* [What the task asks]: Search each line of the data for the word "core"; copy every line where it is found.
=== Data extract ===
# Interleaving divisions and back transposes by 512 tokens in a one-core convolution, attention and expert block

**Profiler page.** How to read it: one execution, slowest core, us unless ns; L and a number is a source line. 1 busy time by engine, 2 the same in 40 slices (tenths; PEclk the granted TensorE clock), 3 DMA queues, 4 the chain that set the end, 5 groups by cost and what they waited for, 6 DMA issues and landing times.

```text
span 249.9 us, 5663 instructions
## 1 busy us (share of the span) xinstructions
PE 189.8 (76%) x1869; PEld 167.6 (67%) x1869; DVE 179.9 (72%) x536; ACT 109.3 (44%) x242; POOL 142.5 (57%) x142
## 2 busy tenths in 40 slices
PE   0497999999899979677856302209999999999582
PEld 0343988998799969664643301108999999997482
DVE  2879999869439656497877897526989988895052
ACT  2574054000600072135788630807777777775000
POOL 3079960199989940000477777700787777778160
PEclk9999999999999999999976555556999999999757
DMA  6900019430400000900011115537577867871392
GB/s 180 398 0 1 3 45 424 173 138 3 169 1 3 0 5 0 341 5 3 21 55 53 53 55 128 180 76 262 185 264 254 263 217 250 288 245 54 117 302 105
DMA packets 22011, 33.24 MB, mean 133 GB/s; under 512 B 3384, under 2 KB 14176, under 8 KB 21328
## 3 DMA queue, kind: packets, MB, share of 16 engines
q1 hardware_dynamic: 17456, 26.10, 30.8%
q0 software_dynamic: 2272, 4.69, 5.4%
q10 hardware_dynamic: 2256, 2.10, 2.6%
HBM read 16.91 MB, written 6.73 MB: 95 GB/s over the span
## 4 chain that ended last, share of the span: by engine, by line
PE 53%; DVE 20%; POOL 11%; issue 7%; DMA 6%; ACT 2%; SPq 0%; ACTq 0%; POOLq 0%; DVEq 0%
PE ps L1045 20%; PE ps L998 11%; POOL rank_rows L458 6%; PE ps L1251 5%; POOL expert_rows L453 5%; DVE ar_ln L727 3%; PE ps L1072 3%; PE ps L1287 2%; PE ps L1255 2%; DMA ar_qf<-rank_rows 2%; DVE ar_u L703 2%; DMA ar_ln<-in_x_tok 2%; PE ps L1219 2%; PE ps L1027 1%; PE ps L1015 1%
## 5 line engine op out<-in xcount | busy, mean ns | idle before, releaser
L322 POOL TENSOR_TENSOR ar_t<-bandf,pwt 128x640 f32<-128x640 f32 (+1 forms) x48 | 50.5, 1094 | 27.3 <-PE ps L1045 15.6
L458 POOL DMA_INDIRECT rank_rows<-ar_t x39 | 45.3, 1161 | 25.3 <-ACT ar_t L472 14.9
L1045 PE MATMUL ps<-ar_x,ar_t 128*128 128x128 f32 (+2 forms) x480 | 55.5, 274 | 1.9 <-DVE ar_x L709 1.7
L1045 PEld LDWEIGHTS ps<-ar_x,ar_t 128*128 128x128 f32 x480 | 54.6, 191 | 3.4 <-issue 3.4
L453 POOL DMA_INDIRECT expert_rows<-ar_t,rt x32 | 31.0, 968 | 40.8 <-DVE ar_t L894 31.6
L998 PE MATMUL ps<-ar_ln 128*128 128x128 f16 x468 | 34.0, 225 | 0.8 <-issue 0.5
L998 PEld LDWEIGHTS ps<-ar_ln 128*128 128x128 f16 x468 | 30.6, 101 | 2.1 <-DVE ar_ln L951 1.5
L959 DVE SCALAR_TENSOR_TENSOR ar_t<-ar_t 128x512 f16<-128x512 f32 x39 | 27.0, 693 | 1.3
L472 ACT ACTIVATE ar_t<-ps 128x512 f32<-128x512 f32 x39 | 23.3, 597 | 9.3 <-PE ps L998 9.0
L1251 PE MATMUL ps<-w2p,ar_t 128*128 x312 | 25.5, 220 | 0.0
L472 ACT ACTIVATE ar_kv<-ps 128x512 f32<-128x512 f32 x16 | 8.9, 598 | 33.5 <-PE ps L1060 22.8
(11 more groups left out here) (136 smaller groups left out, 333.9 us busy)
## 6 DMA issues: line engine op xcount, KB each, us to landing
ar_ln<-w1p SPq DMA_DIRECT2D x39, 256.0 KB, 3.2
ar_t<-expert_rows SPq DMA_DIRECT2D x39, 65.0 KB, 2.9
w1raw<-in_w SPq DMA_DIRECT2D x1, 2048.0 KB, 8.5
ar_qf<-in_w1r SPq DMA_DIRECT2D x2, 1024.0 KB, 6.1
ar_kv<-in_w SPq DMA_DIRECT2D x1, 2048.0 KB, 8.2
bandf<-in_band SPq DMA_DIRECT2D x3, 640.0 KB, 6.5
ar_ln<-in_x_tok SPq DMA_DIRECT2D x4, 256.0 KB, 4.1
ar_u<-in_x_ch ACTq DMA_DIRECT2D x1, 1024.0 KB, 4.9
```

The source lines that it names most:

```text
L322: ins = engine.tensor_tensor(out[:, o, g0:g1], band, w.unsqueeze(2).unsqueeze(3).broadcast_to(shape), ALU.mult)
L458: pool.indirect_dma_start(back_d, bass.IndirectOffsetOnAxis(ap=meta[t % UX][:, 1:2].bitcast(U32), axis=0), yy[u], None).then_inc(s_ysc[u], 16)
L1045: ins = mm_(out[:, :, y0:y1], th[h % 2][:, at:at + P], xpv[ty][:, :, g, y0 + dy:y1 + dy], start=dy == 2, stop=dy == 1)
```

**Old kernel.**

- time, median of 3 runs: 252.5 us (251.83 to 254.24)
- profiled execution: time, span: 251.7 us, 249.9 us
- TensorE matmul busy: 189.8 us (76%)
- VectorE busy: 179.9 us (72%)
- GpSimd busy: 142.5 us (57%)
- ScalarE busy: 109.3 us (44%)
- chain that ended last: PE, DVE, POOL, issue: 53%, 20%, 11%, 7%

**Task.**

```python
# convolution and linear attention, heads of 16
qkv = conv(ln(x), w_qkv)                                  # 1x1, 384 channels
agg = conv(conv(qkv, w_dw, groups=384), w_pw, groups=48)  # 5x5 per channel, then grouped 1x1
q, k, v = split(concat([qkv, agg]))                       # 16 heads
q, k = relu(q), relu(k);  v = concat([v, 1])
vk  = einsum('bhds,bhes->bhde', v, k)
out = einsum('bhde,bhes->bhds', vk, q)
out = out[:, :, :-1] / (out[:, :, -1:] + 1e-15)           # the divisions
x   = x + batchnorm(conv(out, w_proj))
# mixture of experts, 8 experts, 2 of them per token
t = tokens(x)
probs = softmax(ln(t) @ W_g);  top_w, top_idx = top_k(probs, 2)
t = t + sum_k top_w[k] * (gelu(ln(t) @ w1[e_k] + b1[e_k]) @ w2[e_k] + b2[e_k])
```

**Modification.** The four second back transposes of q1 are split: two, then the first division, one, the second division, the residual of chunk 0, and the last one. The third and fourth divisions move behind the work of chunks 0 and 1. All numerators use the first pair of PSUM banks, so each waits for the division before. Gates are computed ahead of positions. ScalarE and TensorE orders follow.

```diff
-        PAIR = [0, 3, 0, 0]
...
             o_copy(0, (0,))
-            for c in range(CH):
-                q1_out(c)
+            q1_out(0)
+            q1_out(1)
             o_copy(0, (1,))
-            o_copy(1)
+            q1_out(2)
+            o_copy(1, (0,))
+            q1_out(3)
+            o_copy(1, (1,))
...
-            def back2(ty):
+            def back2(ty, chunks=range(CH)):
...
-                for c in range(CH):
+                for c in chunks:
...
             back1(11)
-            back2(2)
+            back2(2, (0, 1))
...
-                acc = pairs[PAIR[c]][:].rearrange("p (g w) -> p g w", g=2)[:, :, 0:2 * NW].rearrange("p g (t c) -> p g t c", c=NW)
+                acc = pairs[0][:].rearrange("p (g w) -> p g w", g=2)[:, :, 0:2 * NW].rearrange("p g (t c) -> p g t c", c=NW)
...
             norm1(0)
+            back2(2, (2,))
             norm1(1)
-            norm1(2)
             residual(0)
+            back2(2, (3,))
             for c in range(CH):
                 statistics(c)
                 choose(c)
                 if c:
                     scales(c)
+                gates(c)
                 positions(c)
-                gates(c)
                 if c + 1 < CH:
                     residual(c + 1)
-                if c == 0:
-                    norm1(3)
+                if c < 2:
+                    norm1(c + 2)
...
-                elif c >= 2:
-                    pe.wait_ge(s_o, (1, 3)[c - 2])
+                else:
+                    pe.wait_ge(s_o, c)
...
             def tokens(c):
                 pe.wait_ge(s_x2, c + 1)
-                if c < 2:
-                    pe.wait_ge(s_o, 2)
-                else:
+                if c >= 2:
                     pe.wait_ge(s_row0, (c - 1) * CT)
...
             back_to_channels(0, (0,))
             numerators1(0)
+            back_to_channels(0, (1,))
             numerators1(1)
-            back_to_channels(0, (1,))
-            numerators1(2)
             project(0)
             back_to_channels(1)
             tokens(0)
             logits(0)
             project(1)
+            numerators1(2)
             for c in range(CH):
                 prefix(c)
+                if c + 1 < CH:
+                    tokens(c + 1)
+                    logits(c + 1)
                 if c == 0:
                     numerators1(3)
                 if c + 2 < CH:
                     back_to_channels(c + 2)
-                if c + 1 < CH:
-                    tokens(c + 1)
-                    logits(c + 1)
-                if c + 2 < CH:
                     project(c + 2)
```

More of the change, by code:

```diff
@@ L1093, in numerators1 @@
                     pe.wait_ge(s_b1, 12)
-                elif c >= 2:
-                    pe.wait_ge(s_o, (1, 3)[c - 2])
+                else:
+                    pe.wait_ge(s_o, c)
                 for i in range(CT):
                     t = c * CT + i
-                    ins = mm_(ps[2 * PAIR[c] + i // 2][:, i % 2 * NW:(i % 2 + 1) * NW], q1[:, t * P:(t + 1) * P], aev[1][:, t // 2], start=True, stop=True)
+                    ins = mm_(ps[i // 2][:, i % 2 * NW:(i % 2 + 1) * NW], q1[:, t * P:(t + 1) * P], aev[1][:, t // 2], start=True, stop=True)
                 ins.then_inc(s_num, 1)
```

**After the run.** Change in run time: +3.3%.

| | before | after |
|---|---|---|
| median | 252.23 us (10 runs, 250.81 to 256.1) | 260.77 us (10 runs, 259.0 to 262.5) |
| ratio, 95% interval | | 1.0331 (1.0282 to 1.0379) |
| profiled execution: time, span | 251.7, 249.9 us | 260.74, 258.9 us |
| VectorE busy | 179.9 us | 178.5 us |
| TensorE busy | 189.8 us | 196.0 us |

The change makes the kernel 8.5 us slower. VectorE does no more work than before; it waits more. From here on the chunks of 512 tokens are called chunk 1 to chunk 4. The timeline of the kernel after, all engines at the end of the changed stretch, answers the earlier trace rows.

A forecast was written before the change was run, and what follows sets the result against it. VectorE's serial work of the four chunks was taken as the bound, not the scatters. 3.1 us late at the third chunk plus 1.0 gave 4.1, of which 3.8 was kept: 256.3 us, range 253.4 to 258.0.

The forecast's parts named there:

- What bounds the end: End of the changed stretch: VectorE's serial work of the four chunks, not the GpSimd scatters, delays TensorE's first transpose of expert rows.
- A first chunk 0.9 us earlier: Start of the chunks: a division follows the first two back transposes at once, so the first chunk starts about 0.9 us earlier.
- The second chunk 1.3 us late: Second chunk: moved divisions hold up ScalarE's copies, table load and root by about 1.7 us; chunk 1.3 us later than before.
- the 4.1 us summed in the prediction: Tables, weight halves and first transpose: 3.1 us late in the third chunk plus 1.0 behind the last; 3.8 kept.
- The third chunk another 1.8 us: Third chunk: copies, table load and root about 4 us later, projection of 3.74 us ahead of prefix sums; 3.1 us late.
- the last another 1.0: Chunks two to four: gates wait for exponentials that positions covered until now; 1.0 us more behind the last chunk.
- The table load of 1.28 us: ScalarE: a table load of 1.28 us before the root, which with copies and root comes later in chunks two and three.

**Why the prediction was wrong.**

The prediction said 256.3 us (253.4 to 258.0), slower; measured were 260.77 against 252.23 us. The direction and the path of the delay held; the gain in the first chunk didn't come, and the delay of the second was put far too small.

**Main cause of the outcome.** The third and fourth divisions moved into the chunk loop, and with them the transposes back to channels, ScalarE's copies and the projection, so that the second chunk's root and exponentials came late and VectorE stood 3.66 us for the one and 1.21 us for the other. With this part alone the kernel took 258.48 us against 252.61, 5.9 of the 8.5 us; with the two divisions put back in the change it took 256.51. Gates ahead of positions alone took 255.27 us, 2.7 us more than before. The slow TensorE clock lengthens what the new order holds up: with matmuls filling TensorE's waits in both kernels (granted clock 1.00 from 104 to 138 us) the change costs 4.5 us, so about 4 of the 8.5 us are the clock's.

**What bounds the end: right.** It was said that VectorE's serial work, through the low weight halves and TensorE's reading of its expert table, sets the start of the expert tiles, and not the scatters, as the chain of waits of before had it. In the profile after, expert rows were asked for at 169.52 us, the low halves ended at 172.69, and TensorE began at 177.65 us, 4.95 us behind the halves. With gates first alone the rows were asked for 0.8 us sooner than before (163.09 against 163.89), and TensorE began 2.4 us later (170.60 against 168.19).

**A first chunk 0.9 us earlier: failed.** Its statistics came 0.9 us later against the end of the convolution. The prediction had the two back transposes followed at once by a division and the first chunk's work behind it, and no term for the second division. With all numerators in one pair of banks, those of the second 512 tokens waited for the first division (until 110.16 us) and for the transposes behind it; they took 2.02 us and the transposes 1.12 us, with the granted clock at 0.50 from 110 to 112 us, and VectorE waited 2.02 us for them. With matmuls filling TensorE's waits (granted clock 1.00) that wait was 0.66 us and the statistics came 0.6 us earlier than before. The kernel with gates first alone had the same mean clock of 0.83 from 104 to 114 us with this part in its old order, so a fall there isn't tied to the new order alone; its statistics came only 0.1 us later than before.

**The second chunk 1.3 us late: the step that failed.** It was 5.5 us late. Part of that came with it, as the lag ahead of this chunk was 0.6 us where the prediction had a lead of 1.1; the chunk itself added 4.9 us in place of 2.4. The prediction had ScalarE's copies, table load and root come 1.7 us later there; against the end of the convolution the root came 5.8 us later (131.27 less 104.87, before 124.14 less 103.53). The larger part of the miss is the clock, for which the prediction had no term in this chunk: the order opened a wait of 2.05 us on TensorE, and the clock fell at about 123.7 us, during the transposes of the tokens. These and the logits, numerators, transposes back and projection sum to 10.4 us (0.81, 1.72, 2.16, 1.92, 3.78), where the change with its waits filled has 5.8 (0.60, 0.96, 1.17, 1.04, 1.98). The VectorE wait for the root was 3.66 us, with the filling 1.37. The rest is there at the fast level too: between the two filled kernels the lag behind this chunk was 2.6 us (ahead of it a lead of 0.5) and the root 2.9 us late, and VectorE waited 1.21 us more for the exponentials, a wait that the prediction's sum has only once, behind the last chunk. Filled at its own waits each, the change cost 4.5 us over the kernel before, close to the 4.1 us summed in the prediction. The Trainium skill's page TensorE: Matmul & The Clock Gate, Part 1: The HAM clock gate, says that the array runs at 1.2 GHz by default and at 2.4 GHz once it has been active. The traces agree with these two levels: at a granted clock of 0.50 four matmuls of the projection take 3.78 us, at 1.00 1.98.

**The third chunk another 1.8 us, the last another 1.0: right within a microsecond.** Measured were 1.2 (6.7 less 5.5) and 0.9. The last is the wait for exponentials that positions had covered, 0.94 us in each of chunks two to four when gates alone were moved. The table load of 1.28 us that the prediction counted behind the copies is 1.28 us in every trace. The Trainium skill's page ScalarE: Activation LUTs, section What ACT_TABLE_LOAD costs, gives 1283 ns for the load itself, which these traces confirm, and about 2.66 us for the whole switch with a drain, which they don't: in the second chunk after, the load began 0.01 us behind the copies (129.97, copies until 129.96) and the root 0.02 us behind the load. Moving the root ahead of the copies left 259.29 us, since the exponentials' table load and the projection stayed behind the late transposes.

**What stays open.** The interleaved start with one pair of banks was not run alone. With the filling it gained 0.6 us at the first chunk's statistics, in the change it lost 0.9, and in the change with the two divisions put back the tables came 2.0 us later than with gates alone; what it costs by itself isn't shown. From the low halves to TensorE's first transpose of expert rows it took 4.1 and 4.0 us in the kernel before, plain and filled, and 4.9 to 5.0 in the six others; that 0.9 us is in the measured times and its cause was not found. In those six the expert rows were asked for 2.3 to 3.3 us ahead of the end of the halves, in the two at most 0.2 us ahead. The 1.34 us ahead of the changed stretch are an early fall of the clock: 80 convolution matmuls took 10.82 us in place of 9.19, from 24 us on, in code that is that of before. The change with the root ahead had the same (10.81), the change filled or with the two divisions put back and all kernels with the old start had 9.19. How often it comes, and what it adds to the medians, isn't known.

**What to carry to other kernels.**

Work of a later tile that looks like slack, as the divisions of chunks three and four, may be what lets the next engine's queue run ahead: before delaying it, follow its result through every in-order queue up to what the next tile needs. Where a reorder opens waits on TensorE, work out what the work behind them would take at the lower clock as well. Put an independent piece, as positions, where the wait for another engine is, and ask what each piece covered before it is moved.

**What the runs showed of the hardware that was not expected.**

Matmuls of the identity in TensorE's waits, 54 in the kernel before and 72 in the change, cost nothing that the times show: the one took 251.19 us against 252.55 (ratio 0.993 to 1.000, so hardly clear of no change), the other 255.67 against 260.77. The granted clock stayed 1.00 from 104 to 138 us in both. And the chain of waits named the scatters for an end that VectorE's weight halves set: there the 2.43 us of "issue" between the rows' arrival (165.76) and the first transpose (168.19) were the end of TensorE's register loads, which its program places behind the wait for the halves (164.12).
===
* [Response area]:
# Interleaving divisions and back transposes by 512 tokens in a one-core convolution, attention and expert block
**Profiler page.** How to read it: one execution, slowest core, us unless ns; L and a number is a source line. 1 busy time by engine, 2 the same in 40 slices (tenths; PEclk the granted TensorE clock), 3 DMA queues, 4 the chain that set the end, 5 groups by cost and what they waited for, 6 DMA issues and landing times.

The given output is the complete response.